Algo nele se agitou, como se um fio antigo tivesse sido puxado de repente. Não era reconhecimento, mas uma inquietação. Como quando você ouve uma música pela primeira vez e tem certeza de que já dançou com ela antes.

— Senhor Ellemar? — disse uma voz às suas costas.

Ele se virou.

Ela estava ali.

Vestia um blazer bege sobre um vestido sóbrio, os cabelos escuros presos em um coque elegante, e os olhos… os olhos tinham algo de intocável, de firmeza e saudade. Por um segundo, o mundo silenciou ao redor.

— Sou Kaela Vauren. Um prazer conhecê-lo.

Ele apertou sua mão, firme, e pela primeira vez em muito tempo, perdeu a fala.

Havia algo nela.

Um detalhe invisível.

Um perfume de infância.

Uma lembrança que não vinha completa, mas que deixava a alma inquieta.

— Ciro Ellemar — ele respondeu, finalmente. — O prazer é meu.

Eles se sentaram, começaram a discutir o projeto, a estética, a visão editorial. A conversa fluía com naturalidade. Ela era inteligente, articulada, segura. Ele, como sempre, analisava tudo com olhos críticos. Mas havia um subtexto ali. Algo que escapava das palavras e vibrava no ar entre os dois.

Ciro não sabia o que era.

Kaela também não.

Mas ambos sentiam.

Quando o encontro terminou, Ciro entrou no carro com o corpo tenso e o coração acelerado.

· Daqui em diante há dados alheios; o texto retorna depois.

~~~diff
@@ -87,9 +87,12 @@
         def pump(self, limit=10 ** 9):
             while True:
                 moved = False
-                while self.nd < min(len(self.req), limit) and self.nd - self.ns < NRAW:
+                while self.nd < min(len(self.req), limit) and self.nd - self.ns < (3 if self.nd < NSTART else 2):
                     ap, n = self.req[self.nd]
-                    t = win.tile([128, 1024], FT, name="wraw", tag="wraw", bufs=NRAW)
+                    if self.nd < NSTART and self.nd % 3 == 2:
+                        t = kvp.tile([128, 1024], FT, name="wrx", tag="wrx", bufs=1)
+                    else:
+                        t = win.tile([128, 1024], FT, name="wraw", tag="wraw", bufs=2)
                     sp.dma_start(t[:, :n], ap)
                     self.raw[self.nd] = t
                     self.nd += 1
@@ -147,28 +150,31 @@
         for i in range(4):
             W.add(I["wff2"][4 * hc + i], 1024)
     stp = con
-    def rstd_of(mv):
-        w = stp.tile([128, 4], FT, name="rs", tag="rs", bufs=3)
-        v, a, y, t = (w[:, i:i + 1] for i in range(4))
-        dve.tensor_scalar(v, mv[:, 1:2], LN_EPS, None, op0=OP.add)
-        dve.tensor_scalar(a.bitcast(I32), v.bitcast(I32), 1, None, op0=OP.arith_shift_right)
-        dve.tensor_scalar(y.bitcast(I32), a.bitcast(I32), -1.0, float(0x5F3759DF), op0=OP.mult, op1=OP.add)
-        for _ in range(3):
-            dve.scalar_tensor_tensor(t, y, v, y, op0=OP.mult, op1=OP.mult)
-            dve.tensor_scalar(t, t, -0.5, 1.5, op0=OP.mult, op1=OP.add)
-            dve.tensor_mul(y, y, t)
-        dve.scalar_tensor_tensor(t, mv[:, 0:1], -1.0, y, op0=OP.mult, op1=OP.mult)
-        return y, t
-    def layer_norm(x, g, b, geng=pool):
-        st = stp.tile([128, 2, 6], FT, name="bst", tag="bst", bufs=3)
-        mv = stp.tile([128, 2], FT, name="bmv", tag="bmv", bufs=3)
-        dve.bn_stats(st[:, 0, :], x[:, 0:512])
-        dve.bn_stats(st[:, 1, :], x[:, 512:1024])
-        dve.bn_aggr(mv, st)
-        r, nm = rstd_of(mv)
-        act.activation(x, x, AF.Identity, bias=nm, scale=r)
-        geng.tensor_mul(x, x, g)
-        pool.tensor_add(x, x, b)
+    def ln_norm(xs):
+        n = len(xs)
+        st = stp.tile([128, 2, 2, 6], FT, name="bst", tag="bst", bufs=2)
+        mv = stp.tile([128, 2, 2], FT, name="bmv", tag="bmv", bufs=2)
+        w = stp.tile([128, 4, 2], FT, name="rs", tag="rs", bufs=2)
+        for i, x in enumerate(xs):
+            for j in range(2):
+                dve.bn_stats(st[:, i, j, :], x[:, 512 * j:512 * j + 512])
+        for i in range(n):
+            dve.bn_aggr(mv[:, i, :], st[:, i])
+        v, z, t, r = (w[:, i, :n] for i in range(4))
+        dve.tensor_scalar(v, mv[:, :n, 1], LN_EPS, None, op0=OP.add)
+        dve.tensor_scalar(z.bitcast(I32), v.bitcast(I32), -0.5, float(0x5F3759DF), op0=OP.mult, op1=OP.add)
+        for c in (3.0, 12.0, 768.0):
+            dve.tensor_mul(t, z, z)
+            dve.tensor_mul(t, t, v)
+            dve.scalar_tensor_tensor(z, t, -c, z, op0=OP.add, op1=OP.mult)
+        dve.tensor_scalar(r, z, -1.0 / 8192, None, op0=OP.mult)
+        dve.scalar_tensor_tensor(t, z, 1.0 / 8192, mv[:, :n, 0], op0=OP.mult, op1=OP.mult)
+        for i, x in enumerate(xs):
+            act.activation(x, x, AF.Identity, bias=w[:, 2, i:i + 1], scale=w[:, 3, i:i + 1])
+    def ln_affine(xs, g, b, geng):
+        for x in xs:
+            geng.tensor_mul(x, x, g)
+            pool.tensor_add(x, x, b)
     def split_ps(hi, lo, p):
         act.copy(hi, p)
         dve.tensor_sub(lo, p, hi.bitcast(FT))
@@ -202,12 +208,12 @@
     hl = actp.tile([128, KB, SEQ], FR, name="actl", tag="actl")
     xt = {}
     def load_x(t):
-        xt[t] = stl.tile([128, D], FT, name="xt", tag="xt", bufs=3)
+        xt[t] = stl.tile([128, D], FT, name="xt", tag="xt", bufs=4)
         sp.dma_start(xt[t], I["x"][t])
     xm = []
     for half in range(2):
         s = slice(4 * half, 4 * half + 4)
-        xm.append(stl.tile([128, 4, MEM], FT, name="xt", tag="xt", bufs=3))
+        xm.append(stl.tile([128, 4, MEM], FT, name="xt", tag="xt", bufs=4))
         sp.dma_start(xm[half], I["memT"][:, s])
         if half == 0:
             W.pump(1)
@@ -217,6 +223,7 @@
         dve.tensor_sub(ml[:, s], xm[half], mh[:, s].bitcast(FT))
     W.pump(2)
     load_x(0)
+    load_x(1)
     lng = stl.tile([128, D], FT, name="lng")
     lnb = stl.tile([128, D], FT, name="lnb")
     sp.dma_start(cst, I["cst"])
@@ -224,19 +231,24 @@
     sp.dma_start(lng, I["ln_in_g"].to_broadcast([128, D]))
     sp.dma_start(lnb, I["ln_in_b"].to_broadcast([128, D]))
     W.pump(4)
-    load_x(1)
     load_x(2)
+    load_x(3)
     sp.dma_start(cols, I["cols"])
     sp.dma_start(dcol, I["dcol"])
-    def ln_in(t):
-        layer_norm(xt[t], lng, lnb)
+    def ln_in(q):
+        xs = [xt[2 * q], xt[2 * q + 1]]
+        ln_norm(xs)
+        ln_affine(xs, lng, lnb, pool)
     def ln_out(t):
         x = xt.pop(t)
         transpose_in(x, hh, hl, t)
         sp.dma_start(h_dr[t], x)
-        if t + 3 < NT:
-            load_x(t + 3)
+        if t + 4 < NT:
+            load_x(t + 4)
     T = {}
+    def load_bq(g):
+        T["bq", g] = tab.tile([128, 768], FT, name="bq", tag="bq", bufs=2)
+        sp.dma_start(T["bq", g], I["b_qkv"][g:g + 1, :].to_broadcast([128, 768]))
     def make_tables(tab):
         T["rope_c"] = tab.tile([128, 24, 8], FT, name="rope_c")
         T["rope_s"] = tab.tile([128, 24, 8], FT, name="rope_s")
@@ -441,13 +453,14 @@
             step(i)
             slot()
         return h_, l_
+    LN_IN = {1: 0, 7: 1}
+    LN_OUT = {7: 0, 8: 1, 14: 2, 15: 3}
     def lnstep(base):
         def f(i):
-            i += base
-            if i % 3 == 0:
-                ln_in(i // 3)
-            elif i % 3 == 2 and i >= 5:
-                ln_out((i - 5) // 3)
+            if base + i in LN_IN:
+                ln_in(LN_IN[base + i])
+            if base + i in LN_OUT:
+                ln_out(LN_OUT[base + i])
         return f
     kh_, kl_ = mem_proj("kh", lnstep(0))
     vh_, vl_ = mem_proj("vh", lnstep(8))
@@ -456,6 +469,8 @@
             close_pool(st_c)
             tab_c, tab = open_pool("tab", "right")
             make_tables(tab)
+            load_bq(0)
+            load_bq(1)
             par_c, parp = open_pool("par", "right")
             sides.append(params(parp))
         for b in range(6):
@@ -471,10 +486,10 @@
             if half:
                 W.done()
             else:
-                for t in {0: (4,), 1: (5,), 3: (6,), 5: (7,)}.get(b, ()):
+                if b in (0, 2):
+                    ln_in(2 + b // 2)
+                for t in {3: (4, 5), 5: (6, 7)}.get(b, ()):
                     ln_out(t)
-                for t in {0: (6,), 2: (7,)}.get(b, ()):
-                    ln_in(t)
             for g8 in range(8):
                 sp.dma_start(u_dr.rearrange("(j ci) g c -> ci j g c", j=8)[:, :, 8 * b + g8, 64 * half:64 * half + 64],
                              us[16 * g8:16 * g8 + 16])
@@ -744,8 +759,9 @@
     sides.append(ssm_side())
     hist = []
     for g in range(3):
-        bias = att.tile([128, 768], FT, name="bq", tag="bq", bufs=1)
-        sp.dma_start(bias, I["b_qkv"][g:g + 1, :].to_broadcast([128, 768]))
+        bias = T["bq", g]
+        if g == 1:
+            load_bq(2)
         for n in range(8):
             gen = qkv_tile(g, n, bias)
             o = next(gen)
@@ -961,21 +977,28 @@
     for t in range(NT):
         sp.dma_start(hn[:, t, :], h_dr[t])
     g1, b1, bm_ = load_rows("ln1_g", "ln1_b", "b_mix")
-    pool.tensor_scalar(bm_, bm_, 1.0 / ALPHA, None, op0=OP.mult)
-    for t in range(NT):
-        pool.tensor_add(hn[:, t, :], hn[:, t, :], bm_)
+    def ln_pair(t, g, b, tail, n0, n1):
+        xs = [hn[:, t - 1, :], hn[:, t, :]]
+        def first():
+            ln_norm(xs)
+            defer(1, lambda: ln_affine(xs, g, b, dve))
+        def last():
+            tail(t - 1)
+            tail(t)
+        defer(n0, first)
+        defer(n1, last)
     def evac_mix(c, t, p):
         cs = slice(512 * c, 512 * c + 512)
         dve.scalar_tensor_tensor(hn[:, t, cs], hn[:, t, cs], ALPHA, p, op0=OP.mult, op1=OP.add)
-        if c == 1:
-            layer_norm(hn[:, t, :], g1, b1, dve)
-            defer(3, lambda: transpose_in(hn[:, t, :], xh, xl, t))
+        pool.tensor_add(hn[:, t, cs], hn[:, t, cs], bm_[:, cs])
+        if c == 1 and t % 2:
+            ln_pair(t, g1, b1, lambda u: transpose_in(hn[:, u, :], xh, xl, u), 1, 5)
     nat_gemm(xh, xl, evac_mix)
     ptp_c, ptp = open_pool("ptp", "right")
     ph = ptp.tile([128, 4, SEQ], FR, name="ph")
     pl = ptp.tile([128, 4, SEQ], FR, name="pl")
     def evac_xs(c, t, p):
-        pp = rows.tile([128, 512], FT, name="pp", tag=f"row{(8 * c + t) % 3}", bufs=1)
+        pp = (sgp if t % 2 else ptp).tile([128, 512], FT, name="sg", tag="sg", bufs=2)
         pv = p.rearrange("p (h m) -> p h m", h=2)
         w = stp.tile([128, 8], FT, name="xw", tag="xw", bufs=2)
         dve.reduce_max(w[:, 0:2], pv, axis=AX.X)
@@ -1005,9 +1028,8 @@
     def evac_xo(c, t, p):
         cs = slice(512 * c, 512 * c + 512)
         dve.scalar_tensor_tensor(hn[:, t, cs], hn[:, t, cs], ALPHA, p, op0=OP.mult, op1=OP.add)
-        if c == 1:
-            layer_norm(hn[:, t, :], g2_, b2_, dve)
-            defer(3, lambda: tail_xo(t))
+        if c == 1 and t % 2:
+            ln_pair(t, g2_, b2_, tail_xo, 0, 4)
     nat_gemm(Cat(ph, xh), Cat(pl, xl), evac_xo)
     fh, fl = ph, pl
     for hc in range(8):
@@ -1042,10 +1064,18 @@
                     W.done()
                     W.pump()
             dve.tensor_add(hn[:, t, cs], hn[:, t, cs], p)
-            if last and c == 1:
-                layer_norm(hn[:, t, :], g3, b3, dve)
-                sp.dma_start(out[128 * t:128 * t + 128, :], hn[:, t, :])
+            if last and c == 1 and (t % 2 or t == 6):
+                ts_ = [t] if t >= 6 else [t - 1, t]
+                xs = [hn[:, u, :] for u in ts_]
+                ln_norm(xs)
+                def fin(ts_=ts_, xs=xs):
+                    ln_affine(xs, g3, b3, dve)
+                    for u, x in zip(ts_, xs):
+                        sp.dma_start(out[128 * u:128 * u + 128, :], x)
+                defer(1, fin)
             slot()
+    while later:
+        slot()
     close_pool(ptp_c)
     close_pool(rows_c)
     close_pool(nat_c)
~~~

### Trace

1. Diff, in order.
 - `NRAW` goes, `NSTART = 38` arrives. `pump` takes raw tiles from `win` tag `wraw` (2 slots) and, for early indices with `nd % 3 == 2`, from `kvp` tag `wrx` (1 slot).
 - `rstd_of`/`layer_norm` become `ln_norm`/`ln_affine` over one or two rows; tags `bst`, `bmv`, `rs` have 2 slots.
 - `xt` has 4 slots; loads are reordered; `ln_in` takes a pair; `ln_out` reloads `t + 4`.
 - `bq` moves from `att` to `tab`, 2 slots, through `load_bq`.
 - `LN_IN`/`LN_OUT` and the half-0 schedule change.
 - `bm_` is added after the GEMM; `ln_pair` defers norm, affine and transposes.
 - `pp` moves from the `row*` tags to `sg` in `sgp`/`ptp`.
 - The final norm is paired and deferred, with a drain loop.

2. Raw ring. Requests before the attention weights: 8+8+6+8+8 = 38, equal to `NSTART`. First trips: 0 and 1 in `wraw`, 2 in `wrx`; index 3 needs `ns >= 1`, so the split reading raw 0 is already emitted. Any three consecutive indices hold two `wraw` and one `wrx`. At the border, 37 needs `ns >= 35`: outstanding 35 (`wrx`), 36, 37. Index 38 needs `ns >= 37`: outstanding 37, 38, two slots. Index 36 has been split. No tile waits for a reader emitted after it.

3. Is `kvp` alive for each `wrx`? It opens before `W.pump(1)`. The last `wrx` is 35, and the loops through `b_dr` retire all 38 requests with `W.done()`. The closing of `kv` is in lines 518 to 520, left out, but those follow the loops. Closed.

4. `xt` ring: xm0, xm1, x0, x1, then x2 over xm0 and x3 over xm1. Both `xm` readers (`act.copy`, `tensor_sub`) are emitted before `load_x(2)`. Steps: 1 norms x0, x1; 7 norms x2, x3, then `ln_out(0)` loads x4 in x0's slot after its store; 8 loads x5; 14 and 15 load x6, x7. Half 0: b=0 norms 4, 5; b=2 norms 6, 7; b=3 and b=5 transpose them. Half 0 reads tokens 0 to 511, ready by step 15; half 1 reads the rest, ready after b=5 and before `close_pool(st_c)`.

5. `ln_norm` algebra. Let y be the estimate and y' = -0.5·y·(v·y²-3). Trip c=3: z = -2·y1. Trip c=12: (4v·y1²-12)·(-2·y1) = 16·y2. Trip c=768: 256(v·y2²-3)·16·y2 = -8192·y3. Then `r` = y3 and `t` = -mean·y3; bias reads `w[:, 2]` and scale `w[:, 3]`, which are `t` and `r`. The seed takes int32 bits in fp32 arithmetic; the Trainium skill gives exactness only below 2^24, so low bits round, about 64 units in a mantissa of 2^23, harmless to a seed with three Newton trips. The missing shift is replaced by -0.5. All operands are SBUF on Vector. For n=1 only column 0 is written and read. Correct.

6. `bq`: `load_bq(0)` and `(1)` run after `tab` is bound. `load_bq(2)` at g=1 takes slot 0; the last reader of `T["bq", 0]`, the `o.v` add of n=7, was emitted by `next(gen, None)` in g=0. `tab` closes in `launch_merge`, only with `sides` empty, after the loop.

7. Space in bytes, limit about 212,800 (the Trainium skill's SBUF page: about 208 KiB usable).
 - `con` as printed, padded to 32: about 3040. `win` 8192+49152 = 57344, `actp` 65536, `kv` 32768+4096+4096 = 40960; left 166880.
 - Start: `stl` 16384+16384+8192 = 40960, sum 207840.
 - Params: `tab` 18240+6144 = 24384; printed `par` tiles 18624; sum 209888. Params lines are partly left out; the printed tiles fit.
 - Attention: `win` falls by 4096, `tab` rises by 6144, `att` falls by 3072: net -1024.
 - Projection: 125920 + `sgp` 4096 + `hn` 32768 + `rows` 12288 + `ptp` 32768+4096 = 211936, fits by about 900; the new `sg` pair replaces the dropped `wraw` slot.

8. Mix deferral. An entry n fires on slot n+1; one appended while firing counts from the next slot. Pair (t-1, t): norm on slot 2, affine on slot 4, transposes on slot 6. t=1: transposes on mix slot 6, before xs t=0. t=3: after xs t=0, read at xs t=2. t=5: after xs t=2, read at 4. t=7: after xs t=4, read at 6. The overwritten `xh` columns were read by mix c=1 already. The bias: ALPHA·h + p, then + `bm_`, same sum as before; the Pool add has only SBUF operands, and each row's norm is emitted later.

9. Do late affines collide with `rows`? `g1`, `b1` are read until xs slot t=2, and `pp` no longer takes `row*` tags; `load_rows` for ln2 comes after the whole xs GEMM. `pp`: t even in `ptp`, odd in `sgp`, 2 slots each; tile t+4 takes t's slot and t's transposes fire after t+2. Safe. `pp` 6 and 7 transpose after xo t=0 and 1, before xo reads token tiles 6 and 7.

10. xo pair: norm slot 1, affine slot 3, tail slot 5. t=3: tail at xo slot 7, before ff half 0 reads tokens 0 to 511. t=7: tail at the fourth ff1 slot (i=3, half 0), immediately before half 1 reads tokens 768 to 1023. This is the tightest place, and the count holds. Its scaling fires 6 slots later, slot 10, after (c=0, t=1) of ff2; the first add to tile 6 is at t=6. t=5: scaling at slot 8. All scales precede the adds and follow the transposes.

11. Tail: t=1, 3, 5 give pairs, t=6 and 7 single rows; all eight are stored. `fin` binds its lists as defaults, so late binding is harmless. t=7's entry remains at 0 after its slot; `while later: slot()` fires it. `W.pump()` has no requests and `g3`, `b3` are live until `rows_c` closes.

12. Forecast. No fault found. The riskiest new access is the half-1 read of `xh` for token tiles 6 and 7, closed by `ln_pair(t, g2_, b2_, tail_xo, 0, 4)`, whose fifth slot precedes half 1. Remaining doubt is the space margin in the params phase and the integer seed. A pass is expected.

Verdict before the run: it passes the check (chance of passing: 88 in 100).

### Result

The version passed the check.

— Amara — disse, ao telefone —, descubra tudo o que puder sobre Kaela Vauren.

Do outro lado, a assistente apenas confirmou.

E enquanto o carro sumia entre as luzes de Néridan, Ciro fechava os olhos, tentando puxar um nome, um rosto, uma voz…

Sem saber que o destino acabara de costurar o primeiro nó do reencontro que mudaria suas vidas.